Скомкав слова, я отказал единственному младшему брату единственной старшей сестры. Кроме ушедших в мир иной родителей, у них оставался единственный, ненамного старше, дядя. Очень далеко... И больше никого!
Младший брат сел в старую серую "Волгу". Машина тронулась. А я, с камнем в груди, пошёл спасать ту, которую можно было ещё спасти.
Чувствовал я себя в такие минуты всегда прескверно, в который раз при этом проклиная выбранную профессию и за бессилие что-либо сделать, хотя бы для облегчения участи безнадёжных.
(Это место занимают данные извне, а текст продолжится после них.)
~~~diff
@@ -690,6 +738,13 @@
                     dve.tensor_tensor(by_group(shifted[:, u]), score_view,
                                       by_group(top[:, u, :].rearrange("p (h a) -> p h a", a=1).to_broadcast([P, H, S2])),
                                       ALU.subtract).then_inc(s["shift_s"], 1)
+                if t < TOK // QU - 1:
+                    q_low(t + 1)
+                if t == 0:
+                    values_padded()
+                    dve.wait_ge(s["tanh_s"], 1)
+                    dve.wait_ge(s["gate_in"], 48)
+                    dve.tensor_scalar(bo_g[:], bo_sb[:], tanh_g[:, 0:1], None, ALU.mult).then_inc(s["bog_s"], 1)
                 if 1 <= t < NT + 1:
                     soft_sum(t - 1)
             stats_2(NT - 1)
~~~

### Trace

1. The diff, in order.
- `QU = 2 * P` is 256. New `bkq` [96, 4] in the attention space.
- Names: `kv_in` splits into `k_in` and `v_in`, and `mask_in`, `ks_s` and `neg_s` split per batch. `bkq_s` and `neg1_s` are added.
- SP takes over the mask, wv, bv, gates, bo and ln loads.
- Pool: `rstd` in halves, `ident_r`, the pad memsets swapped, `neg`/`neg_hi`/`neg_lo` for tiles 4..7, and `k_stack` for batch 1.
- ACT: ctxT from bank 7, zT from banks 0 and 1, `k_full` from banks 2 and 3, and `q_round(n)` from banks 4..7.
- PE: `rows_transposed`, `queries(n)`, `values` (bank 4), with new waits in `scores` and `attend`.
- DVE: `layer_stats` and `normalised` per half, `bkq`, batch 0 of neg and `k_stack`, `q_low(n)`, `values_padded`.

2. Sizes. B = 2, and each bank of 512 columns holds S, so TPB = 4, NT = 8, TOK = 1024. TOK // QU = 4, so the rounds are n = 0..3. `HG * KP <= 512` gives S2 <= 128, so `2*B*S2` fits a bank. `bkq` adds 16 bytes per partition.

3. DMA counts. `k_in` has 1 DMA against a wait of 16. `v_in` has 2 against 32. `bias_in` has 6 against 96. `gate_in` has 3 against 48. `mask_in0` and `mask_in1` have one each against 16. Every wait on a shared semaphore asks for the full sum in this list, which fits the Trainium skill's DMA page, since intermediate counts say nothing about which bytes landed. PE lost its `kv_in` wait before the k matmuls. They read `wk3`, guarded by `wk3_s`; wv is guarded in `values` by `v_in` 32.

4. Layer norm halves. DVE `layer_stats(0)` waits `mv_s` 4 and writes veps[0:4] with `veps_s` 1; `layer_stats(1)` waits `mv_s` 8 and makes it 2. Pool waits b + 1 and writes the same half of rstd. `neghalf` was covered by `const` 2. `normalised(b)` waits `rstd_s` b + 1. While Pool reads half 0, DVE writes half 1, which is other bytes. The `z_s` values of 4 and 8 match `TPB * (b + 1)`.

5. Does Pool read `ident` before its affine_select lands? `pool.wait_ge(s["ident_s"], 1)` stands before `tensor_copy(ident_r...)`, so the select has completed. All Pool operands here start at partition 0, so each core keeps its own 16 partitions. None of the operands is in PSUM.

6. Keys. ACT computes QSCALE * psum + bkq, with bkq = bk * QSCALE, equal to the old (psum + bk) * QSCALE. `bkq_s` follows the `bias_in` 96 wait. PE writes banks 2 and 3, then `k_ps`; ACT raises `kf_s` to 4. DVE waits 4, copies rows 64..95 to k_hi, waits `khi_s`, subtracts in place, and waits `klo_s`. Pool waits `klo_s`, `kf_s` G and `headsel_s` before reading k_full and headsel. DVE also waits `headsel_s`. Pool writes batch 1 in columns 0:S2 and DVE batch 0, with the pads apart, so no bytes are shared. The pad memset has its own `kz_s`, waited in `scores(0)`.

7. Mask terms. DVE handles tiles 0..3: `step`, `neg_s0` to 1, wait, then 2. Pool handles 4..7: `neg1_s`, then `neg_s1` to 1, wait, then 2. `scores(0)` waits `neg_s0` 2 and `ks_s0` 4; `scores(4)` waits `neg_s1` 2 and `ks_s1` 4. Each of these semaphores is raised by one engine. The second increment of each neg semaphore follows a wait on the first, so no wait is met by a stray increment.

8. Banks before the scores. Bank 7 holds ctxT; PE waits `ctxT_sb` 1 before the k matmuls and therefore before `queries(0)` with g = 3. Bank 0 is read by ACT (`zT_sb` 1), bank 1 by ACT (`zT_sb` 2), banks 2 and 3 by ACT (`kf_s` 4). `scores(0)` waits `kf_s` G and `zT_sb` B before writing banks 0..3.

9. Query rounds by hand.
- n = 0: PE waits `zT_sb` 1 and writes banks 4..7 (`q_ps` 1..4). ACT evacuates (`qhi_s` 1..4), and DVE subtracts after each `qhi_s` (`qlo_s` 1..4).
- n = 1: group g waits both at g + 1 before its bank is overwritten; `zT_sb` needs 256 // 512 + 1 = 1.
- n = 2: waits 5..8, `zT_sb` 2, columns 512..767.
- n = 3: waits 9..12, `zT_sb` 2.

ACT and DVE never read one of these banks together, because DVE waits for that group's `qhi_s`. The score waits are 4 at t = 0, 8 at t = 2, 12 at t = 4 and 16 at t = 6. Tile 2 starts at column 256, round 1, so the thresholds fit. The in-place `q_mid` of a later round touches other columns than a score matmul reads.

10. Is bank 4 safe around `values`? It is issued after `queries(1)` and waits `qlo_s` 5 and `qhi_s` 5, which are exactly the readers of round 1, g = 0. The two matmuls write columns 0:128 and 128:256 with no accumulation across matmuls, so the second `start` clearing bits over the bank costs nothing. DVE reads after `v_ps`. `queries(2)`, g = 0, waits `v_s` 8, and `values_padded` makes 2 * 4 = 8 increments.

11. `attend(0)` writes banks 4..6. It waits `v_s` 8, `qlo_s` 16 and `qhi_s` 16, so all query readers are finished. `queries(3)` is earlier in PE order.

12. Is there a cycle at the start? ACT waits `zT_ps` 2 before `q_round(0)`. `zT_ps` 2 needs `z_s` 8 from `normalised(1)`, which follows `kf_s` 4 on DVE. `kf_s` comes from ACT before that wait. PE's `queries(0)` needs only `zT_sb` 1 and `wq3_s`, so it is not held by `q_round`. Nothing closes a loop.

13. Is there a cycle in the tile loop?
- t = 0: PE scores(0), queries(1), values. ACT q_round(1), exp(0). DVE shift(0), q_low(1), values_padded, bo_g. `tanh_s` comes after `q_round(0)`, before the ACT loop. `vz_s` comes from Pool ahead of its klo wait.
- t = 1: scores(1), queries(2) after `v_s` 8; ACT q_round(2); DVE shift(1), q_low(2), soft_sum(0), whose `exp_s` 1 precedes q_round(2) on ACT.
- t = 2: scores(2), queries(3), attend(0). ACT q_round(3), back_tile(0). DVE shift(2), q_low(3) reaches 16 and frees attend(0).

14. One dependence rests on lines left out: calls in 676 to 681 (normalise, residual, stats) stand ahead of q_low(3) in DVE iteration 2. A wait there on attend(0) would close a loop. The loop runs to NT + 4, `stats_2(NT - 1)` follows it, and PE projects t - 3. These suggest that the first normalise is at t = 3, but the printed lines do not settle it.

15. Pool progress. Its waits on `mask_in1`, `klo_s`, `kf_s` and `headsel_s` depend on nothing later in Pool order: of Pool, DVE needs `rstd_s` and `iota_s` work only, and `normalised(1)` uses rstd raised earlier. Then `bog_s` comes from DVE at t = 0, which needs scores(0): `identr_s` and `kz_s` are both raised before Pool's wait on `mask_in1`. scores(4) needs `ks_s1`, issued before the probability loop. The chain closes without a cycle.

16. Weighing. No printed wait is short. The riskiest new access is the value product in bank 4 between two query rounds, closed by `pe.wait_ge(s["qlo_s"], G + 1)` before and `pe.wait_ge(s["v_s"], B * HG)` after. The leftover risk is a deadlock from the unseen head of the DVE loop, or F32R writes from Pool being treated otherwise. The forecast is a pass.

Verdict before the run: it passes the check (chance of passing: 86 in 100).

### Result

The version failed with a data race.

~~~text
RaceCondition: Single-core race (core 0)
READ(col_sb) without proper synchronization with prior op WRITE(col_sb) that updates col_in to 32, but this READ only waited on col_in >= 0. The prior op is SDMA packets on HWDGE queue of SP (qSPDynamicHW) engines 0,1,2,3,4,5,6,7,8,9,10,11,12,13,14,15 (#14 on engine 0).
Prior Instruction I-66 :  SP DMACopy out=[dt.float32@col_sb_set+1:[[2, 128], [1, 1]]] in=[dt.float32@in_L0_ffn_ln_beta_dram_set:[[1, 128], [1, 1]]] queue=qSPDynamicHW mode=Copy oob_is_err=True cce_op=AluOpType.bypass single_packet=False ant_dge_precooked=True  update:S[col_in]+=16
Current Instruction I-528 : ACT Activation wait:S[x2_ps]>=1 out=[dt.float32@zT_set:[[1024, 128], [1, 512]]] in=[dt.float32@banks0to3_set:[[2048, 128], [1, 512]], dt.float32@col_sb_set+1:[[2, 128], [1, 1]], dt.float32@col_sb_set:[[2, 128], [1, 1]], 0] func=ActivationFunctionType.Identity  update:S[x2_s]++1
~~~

А сейчас я стоял у подножья кровати Флорика. Лицо его было бледным, с каким-то сероватым отливом. Неестественно посветлевший лоб, как будто отражавший, накопленные за всю жизнь, откровения. Резко заострившийся нос. Но глаза! Глаза Флорика, всегда смотревшие проницательно, легко и доброжелательно одновременно, смотрели сквозь меня мутным взором, подёрнутым тусклой слёзной поволокой. Я уже много раз видел и умел оценивать такие взгляды. Выдержать их натиск всегда очень нелегко. После таких взглядов меня чаще всего ждала бессонная ночь. И самое страшное - эти взгляды не забываются.